**THE TASK**:
Begin at the line containing "- The 3 us for" in the entries below and end at the line containing "prediction was wrong.**"; transcribe that range exactly and nothing outside it.

*** DATA TO EXAMINE Section Begins ***

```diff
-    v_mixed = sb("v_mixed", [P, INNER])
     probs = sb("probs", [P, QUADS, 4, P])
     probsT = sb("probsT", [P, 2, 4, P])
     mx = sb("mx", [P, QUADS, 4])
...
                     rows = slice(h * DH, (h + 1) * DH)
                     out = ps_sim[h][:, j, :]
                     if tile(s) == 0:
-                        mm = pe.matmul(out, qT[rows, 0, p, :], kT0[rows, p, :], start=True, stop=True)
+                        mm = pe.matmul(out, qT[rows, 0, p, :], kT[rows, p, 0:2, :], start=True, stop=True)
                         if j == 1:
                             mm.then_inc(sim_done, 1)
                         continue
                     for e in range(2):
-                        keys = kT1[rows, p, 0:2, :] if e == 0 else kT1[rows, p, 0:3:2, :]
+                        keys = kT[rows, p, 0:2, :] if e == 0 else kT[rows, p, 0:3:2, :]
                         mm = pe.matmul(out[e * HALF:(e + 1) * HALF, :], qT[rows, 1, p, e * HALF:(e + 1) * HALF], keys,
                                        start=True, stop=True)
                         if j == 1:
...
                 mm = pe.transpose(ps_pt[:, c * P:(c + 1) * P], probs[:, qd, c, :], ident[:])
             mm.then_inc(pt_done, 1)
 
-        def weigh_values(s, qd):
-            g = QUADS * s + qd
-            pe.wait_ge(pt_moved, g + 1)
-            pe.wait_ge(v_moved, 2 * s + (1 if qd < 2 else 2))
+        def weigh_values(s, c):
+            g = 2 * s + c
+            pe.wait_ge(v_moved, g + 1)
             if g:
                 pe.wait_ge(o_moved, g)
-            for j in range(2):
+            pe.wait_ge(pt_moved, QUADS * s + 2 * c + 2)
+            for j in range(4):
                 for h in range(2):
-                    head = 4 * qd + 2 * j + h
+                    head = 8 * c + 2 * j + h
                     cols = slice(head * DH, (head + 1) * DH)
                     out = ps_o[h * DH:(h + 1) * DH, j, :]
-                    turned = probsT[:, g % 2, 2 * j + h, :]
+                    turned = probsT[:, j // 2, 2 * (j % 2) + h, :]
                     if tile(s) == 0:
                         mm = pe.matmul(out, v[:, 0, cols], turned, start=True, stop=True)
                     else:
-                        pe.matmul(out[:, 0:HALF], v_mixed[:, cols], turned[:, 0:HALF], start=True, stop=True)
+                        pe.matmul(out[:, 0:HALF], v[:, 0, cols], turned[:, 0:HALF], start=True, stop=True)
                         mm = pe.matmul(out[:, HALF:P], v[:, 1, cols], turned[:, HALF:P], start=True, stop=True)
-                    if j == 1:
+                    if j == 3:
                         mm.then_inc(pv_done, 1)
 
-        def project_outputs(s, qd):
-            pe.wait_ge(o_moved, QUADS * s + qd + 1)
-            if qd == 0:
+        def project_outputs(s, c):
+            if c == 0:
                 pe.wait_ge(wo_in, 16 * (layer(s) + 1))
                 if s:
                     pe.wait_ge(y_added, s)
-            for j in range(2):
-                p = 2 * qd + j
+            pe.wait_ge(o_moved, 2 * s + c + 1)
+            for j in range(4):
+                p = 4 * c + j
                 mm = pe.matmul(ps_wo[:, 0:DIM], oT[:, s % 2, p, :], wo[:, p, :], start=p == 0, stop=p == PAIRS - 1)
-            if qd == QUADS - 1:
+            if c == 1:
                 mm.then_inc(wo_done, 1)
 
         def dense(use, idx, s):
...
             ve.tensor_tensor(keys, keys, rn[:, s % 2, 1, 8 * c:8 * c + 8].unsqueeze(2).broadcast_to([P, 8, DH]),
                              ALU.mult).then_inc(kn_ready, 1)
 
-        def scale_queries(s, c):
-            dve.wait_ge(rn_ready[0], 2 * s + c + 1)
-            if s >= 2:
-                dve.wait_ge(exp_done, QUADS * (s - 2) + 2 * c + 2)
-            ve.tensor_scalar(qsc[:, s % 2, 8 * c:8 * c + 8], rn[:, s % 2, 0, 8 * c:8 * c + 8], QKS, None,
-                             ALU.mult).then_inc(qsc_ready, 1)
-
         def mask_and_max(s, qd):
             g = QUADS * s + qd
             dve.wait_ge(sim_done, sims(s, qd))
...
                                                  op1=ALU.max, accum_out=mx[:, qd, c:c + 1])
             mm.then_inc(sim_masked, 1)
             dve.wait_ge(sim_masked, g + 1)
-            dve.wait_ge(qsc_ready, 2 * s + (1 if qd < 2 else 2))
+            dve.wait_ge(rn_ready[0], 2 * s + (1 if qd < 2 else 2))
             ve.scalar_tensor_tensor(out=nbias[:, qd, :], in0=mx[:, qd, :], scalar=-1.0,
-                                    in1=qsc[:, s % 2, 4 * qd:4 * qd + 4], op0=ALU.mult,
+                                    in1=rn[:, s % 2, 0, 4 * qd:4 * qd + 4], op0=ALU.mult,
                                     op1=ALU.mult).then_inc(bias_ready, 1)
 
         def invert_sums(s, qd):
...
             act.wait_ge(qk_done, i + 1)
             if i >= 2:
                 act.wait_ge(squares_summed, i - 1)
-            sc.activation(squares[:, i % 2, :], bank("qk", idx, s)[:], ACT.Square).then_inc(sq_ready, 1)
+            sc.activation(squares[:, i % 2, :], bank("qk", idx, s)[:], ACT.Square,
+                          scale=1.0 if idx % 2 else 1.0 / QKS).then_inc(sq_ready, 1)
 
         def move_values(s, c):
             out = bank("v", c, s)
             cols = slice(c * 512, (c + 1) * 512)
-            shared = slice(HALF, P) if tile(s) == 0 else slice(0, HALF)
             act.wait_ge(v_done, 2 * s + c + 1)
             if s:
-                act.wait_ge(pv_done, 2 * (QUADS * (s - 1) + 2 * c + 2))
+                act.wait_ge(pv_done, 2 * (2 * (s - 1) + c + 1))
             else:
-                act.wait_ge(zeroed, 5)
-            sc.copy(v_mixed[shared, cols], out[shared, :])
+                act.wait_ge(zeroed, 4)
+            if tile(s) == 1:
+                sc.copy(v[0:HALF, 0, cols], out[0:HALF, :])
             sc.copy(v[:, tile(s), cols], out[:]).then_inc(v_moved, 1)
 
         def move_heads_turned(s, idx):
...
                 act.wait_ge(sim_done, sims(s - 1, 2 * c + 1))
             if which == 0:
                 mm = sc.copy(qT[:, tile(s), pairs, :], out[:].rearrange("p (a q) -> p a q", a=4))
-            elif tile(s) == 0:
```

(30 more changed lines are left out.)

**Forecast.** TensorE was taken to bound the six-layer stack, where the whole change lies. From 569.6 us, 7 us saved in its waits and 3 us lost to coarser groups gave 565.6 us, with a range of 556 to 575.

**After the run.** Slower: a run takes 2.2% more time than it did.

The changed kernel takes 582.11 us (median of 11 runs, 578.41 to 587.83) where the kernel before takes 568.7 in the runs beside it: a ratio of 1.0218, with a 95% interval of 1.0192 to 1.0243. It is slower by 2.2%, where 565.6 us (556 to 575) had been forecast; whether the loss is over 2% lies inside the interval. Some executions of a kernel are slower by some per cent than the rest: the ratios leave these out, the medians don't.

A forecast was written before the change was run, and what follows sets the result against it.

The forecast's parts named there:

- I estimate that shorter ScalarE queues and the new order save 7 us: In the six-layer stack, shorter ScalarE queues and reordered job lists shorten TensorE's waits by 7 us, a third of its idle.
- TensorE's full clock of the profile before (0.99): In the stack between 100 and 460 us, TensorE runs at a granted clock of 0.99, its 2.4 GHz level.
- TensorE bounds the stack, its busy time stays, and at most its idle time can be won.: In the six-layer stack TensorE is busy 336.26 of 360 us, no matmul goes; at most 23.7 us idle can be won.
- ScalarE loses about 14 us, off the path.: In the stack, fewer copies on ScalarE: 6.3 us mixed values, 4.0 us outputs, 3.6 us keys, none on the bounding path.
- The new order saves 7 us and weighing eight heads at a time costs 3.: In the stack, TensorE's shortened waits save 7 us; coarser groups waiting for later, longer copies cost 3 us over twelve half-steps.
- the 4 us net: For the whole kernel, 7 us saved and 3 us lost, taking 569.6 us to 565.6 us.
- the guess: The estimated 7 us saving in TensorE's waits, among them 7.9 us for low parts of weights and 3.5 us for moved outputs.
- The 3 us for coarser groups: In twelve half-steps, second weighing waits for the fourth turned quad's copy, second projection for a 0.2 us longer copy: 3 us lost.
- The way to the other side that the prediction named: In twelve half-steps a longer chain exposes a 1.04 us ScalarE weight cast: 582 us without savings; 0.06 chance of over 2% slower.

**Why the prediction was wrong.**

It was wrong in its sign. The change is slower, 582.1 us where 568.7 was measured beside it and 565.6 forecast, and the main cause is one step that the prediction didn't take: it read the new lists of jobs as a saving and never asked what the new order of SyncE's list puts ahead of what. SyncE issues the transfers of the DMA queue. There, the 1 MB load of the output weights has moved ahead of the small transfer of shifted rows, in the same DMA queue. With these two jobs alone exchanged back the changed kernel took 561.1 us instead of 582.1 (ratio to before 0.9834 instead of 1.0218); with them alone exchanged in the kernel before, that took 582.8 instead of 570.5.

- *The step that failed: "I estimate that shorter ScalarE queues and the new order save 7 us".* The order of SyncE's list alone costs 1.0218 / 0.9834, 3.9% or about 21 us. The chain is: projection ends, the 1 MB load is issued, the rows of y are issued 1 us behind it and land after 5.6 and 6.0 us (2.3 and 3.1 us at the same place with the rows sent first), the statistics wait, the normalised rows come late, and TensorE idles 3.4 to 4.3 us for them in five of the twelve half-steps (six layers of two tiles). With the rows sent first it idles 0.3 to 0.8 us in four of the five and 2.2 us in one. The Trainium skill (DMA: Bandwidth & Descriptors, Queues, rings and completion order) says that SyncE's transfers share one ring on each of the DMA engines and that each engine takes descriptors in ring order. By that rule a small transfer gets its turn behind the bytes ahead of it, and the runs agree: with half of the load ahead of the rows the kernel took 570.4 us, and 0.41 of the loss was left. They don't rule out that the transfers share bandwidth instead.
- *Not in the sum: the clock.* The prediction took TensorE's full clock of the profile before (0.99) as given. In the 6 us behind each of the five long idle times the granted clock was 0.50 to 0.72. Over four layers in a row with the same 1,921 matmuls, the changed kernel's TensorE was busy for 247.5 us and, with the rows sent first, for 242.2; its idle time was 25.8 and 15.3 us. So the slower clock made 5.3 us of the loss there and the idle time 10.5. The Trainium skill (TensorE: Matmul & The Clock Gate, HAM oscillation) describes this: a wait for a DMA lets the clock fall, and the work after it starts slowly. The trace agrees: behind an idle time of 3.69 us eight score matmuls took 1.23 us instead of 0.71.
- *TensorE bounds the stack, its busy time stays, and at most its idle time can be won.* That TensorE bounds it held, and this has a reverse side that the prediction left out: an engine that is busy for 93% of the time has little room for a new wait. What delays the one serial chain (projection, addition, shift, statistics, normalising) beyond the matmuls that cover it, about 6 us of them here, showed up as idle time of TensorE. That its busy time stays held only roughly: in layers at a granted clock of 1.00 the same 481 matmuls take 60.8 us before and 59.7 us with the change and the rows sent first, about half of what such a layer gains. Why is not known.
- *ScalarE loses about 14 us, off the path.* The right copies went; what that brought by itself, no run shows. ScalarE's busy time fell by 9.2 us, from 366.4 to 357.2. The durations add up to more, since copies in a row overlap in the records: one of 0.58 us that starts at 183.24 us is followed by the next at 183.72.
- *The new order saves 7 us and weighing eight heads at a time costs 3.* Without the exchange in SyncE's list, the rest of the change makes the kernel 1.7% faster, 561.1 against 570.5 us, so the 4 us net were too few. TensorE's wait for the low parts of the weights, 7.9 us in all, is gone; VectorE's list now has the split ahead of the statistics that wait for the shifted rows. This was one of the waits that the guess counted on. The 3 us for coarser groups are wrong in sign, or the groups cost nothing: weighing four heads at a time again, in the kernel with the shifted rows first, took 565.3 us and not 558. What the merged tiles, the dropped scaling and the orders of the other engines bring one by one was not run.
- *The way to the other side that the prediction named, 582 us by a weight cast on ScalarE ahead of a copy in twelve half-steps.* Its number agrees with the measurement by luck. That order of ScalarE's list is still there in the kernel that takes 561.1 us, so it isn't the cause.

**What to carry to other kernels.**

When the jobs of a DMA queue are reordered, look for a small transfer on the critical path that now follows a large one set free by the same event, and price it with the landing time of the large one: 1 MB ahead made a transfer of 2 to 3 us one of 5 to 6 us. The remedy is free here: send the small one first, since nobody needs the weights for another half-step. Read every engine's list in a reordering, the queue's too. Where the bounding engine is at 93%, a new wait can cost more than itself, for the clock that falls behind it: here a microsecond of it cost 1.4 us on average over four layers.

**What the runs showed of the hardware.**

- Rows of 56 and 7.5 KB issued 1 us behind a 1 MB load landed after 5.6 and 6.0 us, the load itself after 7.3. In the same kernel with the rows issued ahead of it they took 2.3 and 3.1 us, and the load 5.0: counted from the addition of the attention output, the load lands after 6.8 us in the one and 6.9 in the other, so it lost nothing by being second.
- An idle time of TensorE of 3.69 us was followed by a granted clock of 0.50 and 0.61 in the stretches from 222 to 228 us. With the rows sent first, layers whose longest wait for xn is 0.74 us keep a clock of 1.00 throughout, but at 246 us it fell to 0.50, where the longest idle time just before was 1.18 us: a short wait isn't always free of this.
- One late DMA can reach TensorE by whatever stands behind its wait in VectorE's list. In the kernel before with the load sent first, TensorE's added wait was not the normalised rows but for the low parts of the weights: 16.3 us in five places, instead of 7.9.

*** DATA TO EXAMINE Section Ends ***

**ANSWER BOX**:
- The 3 us for coarser groups: In twelve half-steps, second weighing waits for the fourth turned quad's copy, second projection for a 0.2 us longer copy: 3 us lost.
- The way to the other side that the prediction named: In twelve half-steps a longer chain exposes a 1.04 us ScalarE weight cast: 582 us without savings; 0.06 chance of over 2% slower.

**Why the prediction was wrong.**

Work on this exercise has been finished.